» Work request:
Search the records for the string "ones" and return each line that has it.
┌─ Records to process
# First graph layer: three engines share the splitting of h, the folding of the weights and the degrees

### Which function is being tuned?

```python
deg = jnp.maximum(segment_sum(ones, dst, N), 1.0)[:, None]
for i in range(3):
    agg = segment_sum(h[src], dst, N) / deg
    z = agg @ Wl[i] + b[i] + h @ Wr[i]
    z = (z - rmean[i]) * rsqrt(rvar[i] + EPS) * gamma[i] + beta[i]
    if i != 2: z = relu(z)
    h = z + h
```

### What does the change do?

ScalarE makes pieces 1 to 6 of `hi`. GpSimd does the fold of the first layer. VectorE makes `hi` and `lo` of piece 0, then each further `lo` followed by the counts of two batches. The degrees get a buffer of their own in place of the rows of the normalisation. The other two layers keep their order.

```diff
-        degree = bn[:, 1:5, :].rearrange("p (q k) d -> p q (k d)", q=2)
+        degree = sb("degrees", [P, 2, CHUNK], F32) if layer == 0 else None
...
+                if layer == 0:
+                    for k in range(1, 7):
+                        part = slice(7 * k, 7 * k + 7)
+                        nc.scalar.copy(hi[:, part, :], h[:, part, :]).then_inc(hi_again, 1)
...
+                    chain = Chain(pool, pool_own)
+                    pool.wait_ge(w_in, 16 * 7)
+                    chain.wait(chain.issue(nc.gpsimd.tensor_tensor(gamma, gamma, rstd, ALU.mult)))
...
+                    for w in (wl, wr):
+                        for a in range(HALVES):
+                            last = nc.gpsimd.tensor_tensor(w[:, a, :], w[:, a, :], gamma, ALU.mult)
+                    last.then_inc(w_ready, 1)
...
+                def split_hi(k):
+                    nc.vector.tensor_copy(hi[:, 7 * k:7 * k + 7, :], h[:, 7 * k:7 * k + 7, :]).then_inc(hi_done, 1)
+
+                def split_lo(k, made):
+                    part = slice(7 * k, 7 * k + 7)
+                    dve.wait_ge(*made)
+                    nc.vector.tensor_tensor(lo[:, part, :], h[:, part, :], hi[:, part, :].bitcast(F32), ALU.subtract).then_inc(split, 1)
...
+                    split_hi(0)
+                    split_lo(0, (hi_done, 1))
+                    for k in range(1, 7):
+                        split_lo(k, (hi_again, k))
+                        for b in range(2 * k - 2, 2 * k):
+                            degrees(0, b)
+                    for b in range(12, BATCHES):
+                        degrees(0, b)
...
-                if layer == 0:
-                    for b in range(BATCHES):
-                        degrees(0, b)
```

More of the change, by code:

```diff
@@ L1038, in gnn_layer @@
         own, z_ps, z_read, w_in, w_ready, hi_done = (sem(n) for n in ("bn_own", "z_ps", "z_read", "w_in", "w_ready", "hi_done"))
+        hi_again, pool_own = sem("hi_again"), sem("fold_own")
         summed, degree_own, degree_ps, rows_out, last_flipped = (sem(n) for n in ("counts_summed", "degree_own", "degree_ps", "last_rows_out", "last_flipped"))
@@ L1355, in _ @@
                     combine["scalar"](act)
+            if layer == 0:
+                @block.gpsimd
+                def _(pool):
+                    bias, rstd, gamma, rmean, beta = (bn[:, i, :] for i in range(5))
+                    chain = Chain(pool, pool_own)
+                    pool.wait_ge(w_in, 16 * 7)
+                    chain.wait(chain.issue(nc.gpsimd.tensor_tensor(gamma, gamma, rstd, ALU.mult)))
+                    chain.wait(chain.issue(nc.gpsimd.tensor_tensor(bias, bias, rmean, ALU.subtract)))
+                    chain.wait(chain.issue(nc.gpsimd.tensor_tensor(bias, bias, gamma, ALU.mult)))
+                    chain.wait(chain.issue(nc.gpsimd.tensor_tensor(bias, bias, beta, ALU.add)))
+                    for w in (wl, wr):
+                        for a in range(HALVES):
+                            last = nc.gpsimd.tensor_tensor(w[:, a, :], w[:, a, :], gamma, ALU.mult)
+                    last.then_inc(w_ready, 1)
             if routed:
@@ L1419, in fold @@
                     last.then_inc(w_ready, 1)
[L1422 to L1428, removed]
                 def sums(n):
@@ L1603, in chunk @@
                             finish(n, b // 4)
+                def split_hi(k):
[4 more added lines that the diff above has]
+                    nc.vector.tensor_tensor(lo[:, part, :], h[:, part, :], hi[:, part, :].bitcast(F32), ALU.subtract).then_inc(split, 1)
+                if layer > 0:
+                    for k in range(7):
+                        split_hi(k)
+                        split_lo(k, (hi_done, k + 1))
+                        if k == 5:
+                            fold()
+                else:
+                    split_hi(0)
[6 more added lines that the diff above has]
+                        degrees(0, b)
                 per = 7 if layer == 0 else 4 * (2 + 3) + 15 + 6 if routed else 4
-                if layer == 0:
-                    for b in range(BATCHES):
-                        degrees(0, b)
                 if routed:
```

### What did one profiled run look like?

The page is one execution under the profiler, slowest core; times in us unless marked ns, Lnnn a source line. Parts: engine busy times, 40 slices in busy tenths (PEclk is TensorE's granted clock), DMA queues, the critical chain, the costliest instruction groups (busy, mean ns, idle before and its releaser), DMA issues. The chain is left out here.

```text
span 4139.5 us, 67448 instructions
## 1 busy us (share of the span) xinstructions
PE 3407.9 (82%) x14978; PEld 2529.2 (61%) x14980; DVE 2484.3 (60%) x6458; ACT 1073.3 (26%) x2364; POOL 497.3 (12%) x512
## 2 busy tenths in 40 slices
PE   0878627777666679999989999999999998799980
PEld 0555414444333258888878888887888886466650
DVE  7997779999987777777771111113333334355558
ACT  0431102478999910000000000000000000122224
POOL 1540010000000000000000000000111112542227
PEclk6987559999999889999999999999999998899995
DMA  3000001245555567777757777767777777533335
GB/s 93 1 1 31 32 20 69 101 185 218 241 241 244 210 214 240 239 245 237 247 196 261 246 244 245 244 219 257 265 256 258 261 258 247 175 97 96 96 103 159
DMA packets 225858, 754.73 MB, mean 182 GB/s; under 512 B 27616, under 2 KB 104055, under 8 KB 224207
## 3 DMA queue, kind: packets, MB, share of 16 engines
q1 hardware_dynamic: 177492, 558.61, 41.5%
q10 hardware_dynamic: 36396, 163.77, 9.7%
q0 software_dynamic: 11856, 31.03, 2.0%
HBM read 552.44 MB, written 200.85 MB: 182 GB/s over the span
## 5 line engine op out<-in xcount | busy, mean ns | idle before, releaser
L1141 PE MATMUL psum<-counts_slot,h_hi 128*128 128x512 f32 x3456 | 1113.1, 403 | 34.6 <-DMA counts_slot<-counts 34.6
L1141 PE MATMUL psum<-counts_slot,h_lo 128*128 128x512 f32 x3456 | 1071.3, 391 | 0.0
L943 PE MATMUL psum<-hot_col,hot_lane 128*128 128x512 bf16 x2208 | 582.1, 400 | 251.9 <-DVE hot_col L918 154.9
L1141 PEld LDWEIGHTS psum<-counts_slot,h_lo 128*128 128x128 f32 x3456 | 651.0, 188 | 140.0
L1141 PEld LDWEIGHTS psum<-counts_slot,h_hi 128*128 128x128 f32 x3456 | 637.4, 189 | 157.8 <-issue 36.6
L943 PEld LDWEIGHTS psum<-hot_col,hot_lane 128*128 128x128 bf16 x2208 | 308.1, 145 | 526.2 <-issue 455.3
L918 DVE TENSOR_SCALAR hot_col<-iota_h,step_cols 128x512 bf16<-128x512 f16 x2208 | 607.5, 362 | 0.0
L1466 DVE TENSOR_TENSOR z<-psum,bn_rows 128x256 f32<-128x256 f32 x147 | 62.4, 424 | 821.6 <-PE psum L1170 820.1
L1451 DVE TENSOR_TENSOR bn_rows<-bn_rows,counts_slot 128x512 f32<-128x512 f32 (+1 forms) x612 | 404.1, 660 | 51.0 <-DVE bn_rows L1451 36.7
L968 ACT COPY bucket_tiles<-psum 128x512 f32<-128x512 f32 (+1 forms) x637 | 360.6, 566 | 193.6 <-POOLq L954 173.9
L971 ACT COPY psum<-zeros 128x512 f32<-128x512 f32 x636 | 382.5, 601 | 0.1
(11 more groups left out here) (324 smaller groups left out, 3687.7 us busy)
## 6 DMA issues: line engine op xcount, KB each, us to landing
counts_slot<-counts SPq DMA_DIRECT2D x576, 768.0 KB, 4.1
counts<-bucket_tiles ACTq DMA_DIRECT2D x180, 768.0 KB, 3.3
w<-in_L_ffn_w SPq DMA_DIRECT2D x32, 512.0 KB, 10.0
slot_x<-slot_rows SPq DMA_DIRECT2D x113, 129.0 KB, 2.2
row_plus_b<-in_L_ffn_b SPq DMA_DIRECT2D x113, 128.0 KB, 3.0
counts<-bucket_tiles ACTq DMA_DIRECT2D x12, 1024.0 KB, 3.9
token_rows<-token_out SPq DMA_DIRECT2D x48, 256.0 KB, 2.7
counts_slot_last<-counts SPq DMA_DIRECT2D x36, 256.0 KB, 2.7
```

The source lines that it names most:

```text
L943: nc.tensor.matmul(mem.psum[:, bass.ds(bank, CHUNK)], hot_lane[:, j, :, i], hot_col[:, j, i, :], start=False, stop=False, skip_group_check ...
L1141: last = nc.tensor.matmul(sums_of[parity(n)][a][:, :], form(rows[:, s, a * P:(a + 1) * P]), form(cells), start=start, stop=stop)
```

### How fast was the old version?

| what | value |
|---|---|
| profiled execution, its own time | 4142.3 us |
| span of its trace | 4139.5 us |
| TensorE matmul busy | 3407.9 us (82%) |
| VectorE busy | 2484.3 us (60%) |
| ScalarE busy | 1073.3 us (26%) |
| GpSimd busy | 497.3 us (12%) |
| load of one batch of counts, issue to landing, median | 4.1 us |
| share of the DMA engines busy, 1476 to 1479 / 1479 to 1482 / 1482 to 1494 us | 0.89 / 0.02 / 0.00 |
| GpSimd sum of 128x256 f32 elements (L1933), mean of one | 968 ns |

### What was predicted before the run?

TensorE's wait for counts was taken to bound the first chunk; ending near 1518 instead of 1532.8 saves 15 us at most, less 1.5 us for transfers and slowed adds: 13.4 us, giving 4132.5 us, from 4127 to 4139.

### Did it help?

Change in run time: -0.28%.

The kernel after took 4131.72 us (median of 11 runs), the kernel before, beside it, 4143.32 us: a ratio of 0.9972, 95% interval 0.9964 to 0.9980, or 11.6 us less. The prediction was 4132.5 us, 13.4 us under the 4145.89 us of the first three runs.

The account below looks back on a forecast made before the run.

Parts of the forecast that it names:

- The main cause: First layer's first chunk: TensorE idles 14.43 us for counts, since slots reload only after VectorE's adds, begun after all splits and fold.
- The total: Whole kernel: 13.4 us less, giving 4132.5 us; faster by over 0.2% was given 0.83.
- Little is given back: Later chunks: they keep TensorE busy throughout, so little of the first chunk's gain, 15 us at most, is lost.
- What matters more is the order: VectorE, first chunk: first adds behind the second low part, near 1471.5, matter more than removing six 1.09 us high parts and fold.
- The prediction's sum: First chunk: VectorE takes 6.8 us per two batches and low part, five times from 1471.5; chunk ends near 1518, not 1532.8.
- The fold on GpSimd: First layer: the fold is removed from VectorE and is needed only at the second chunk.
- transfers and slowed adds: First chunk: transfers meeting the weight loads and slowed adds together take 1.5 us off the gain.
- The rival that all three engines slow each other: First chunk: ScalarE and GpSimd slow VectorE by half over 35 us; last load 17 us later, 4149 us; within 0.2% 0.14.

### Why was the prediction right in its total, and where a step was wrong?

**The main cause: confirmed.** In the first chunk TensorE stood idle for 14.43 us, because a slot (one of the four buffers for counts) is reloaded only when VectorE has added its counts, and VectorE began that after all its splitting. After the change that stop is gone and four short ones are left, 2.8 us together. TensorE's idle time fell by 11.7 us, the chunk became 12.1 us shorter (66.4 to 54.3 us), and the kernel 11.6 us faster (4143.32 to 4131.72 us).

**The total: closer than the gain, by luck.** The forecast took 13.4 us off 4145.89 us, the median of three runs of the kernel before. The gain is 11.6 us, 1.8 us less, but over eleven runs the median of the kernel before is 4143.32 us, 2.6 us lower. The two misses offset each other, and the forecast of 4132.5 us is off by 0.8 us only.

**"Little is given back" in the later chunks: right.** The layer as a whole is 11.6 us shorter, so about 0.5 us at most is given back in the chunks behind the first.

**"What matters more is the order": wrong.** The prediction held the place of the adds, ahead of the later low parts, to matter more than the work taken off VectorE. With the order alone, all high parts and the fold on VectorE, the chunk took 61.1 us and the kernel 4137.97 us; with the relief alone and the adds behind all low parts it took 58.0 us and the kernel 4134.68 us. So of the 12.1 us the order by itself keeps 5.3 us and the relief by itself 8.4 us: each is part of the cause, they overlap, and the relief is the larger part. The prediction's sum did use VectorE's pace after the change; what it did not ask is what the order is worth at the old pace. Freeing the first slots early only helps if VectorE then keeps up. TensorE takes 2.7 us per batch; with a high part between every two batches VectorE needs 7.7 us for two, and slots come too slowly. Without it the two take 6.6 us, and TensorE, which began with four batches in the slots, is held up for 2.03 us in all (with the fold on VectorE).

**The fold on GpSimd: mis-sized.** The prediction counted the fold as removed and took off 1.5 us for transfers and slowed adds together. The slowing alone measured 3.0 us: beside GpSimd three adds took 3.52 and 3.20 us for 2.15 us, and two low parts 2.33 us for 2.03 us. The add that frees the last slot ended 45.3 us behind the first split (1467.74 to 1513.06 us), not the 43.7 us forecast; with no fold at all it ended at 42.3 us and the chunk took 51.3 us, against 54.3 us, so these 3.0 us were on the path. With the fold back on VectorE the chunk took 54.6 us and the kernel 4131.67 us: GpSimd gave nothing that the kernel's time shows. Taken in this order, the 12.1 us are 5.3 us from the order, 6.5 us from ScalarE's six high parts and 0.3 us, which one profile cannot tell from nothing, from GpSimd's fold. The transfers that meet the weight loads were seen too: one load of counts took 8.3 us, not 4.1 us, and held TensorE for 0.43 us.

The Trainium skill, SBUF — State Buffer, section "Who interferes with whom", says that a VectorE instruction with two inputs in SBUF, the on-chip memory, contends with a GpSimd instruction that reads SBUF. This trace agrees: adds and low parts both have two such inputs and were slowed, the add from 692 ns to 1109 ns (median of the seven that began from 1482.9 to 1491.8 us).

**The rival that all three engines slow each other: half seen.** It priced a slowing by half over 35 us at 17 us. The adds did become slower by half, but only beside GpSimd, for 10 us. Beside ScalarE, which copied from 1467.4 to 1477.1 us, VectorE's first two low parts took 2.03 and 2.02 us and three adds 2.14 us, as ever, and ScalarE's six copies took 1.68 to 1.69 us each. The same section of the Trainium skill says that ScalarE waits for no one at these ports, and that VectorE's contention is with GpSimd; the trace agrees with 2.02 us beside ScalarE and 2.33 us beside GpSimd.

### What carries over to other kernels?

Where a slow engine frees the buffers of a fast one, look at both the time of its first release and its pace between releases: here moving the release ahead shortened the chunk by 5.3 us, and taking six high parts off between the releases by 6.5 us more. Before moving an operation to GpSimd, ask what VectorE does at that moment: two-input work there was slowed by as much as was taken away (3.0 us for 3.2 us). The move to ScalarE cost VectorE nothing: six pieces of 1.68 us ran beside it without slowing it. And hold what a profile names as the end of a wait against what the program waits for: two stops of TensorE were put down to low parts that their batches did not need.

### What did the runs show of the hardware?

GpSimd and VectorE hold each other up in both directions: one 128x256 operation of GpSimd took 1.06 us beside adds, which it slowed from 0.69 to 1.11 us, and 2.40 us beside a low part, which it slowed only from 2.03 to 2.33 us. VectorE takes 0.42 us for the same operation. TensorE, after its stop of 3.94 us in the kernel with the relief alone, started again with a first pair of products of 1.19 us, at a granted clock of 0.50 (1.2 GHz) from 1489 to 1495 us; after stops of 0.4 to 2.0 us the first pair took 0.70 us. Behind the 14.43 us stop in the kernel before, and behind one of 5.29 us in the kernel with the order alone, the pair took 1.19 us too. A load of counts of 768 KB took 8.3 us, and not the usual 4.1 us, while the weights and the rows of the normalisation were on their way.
└─
» Response to the task:
deg = jnp.maximum(segment_sum(ones, dst, N), 1.0)[:, None]
**The main cause: confirmed.** In the first chunk TensorE stood idle for 14.43 us, because a slot (one of the four buffers for counts) is reloaded only when VectorE has added its counts, and VectorE began that after all its splitting. After the change that stop is gone and four short ones are left, 2.8 us together. TensorE's idle time fell by 11.7 us, the chunk became 12.1 us shorter (66.4 to 54.3 us), and the kernel 11.6 us faster (4143.32 to 4131.72 us).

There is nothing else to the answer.